Do not ignore evals. Private but wrong is still wrong.
A practical SME starting point
For most SMEs:
- Approve one enterprise SaaS assistant for general work.
- Write a data classification rule.
- Block restricted data unless reviewed.
- Build one private RAG or VPC workflow for the most valuable confidential use case.
- Use local models for narrow sensitive tasks where quality is acceptable.

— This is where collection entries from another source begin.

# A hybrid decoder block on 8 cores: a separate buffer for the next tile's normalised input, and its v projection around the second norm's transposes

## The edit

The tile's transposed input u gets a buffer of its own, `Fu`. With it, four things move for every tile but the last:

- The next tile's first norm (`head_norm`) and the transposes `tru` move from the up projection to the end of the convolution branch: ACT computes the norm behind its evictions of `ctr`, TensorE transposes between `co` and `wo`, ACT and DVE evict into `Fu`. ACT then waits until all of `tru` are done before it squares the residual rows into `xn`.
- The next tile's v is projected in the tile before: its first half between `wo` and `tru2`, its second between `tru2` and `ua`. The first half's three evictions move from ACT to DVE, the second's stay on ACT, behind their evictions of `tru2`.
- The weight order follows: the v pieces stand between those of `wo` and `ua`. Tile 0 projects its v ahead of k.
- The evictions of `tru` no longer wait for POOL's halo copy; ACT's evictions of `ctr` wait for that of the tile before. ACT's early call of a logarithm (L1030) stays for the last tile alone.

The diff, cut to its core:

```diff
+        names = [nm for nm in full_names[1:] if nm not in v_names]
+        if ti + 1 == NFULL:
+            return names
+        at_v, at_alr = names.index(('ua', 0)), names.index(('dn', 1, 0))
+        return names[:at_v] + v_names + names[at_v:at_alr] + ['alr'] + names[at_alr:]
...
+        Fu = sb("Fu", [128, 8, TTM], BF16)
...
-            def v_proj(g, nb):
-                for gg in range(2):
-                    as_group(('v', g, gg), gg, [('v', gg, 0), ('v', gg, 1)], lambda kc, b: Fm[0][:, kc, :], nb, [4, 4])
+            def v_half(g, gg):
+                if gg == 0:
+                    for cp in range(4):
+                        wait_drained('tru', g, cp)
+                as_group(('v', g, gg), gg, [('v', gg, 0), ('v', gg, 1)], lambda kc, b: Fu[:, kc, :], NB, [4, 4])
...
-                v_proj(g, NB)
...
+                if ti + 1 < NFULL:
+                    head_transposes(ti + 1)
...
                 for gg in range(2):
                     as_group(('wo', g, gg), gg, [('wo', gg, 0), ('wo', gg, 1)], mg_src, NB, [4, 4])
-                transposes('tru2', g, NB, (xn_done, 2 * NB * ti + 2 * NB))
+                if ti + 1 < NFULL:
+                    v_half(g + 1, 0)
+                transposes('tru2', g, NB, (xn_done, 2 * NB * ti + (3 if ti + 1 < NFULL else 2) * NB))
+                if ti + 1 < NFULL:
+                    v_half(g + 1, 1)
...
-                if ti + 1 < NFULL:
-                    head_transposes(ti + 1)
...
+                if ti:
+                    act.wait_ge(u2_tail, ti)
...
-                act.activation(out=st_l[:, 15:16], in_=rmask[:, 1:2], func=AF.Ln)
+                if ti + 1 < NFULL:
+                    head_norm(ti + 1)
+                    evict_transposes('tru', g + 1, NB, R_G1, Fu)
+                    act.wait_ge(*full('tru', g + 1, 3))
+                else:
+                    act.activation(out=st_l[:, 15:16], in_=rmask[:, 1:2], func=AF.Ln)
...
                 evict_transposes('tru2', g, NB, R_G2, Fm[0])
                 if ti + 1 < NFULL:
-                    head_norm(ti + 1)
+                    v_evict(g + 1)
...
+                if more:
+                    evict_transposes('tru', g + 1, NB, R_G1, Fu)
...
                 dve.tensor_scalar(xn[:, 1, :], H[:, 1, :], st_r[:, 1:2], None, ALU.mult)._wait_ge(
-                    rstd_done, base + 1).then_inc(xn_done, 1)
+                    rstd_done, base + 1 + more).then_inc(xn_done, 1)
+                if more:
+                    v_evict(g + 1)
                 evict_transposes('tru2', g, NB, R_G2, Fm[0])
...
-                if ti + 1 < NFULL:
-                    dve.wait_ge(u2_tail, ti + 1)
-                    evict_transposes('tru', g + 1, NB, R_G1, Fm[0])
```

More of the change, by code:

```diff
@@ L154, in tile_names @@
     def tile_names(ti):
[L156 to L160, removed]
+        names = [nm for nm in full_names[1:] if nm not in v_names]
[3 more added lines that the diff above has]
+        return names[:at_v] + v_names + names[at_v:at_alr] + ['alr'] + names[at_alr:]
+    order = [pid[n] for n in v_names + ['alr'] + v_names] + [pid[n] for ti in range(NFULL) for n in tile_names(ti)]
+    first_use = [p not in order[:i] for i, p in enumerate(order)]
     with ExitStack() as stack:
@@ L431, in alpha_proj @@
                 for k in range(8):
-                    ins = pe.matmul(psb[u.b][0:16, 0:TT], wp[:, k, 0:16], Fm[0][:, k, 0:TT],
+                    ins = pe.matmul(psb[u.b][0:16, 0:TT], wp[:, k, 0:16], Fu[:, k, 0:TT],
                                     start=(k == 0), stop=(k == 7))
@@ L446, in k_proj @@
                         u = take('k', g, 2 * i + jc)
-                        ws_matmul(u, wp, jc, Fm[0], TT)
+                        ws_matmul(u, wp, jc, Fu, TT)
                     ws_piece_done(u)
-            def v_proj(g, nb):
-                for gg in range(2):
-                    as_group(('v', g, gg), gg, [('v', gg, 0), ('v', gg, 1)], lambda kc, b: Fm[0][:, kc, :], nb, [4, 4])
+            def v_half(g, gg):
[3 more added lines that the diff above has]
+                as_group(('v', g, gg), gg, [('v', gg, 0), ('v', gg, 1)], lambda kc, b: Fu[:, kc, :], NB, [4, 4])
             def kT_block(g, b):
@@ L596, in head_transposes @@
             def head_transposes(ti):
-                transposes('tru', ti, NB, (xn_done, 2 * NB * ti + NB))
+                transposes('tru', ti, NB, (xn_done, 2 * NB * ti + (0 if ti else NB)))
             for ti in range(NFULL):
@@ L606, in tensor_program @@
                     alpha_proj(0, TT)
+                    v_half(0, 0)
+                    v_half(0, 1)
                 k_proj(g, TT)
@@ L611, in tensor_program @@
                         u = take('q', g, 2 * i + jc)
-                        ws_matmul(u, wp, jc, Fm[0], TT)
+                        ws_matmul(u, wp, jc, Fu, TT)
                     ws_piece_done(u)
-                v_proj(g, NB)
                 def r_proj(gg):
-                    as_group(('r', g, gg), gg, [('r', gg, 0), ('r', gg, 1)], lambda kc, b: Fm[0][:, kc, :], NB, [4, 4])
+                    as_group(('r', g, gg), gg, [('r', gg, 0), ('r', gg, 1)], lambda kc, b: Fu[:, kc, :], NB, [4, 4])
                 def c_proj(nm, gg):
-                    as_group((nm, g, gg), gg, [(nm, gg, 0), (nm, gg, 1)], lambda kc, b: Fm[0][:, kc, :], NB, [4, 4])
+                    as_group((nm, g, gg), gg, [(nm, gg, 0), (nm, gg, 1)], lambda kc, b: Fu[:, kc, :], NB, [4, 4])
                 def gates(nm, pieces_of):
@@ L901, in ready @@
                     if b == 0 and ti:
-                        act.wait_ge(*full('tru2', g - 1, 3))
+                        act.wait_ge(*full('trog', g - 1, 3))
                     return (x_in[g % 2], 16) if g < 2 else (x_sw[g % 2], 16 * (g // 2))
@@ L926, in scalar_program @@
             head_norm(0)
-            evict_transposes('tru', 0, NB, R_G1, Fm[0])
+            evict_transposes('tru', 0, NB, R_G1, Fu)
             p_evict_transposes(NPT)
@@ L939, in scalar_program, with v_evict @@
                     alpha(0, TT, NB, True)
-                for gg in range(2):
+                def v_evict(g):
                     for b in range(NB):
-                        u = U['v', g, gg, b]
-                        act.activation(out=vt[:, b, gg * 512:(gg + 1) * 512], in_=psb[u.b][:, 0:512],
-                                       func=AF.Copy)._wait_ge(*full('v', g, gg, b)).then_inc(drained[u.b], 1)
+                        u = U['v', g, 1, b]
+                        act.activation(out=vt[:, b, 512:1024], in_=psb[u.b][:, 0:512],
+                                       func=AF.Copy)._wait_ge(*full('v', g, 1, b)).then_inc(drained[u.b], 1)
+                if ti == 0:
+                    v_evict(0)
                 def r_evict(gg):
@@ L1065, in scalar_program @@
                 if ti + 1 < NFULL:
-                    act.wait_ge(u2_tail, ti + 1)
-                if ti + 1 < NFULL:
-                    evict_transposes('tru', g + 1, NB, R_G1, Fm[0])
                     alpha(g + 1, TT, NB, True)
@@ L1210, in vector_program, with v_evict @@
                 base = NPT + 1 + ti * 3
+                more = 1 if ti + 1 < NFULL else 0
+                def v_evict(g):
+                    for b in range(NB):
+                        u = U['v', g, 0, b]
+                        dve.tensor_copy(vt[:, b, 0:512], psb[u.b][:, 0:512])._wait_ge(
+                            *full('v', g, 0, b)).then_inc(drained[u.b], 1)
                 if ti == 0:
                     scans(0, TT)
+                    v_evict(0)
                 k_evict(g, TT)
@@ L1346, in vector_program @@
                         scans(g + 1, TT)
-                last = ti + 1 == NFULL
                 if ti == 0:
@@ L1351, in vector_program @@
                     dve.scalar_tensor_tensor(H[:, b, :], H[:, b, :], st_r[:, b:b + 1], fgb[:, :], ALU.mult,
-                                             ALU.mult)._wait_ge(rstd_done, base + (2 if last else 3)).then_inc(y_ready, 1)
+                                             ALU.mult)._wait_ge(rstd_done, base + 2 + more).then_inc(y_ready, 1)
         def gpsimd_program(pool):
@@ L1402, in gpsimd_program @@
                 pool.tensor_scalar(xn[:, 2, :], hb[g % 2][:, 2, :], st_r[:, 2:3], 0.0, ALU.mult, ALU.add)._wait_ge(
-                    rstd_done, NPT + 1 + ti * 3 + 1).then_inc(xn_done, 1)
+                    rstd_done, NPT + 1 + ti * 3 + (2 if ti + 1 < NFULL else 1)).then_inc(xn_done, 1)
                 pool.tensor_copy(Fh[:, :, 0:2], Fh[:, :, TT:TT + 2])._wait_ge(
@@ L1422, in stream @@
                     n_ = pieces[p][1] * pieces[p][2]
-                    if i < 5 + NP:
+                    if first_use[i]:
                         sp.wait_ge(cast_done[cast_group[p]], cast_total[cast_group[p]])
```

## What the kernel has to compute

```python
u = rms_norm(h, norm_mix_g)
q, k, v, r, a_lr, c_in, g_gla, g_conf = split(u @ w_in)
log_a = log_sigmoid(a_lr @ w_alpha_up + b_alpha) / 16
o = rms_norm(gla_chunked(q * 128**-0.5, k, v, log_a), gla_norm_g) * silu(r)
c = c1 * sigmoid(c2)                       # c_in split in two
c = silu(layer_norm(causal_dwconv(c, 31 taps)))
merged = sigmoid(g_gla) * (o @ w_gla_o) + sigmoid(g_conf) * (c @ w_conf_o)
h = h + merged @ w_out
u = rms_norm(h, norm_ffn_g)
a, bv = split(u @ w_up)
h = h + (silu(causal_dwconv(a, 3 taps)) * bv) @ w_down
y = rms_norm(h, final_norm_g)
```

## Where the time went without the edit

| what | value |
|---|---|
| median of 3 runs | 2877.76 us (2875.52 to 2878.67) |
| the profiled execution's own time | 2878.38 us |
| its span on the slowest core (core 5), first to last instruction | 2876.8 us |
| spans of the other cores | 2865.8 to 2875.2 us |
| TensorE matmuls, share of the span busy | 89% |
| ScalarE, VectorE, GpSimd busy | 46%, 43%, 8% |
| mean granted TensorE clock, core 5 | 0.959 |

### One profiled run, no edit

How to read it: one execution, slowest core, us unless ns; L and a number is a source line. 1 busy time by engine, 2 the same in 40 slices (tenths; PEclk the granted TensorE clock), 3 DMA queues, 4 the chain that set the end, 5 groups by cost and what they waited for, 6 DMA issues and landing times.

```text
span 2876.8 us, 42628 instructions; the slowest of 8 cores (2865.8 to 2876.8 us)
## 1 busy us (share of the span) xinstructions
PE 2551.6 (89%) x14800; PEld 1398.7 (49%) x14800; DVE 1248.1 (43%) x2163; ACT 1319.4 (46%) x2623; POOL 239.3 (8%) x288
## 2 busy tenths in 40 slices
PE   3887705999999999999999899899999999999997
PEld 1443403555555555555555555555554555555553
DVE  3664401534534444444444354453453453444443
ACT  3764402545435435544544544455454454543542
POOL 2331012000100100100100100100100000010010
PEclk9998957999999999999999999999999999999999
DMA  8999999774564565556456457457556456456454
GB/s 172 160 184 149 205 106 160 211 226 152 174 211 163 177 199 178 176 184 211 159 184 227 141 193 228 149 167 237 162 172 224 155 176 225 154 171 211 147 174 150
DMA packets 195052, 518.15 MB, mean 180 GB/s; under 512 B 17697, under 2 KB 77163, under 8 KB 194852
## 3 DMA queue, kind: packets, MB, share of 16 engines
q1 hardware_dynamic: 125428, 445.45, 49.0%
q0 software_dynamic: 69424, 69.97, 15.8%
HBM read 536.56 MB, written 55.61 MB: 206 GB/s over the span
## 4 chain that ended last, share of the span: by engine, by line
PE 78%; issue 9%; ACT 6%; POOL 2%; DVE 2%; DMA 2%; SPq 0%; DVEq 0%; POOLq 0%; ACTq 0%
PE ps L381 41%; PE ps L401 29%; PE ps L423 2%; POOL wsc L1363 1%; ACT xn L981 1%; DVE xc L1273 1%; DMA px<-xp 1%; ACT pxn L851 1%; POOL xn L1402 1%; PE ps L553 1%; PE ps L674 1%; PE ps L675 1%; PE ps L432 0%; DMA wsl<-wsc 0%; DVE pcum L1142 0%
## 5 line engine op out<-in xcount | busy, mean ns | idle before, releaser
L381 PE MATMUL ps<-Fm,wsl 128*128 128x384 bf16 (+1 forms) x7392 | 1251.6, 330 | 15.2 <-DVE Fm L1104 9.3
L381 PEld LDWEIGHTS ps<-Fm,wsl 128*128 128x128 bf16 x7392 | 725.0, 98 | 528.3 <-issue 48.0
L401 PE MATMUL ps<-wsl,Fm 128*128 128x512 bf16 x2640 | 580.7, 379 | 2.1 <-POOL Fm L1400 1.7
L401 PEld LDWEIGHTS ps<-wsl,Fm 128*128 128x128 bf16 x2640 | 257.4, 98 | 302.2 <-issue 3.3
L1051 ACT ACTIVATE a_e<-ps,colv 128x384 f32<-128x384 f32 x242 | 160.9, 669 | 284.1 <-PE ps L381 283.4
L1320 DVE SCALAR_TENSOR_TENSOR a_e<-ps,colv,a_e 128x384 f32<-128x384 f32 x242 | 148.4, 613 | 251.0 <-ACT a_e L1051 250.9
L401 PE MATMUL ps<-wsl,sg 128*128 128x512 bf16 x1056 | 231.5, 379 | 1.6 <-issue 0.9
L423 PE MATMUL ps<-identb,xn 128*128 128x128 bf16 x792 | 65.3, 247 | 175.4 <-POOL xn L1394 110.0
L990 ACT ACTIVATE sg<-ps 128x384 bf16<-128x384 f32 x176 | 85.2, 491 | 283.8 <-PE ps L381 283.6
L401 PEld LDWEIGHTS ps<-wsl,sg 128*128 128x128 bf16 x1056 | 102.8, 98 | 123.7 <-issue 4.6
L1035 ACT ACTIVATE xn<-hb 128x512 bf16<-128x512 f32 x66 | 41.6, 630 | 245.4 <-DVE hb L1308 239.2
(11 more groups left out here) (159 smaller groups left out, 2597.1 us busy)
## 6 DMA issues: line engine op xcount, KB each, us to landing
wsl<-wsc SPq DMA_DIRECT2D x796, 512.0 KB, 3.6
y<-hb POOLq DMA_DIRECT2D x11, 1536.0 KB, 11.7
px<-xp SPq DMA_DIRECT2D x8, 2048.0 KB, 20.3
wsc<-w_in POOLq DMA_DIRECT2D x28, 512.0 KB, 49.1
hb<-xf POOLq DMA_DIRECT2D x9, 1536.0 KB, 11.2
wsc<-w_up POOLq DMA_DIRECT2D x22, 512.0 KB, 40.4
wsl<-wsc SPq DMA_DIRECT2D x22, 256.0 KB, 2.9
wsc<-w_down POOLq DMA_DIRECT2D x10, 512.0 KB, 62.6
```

- Revisit self-hosting only when privacy, customization, or cost clearly justifies it.
This gives the organization a private-by-design path without pretending every AI use case needs a GPU cluster.
The takeaway
Private AI is architecture matched to data. The right answer is rarely "all SaaS" or "all self-hosted." It is usually a portfolio: enterprise SaaS for normal work, private/VPC systems for confidential workflows, local models for narrow sensitive tasks, and self-hosting when scale or control genuinely demands it.
Choose based on data, impact, quality, latency, operations, and proof. That is the boring version. It is also the version that survives production.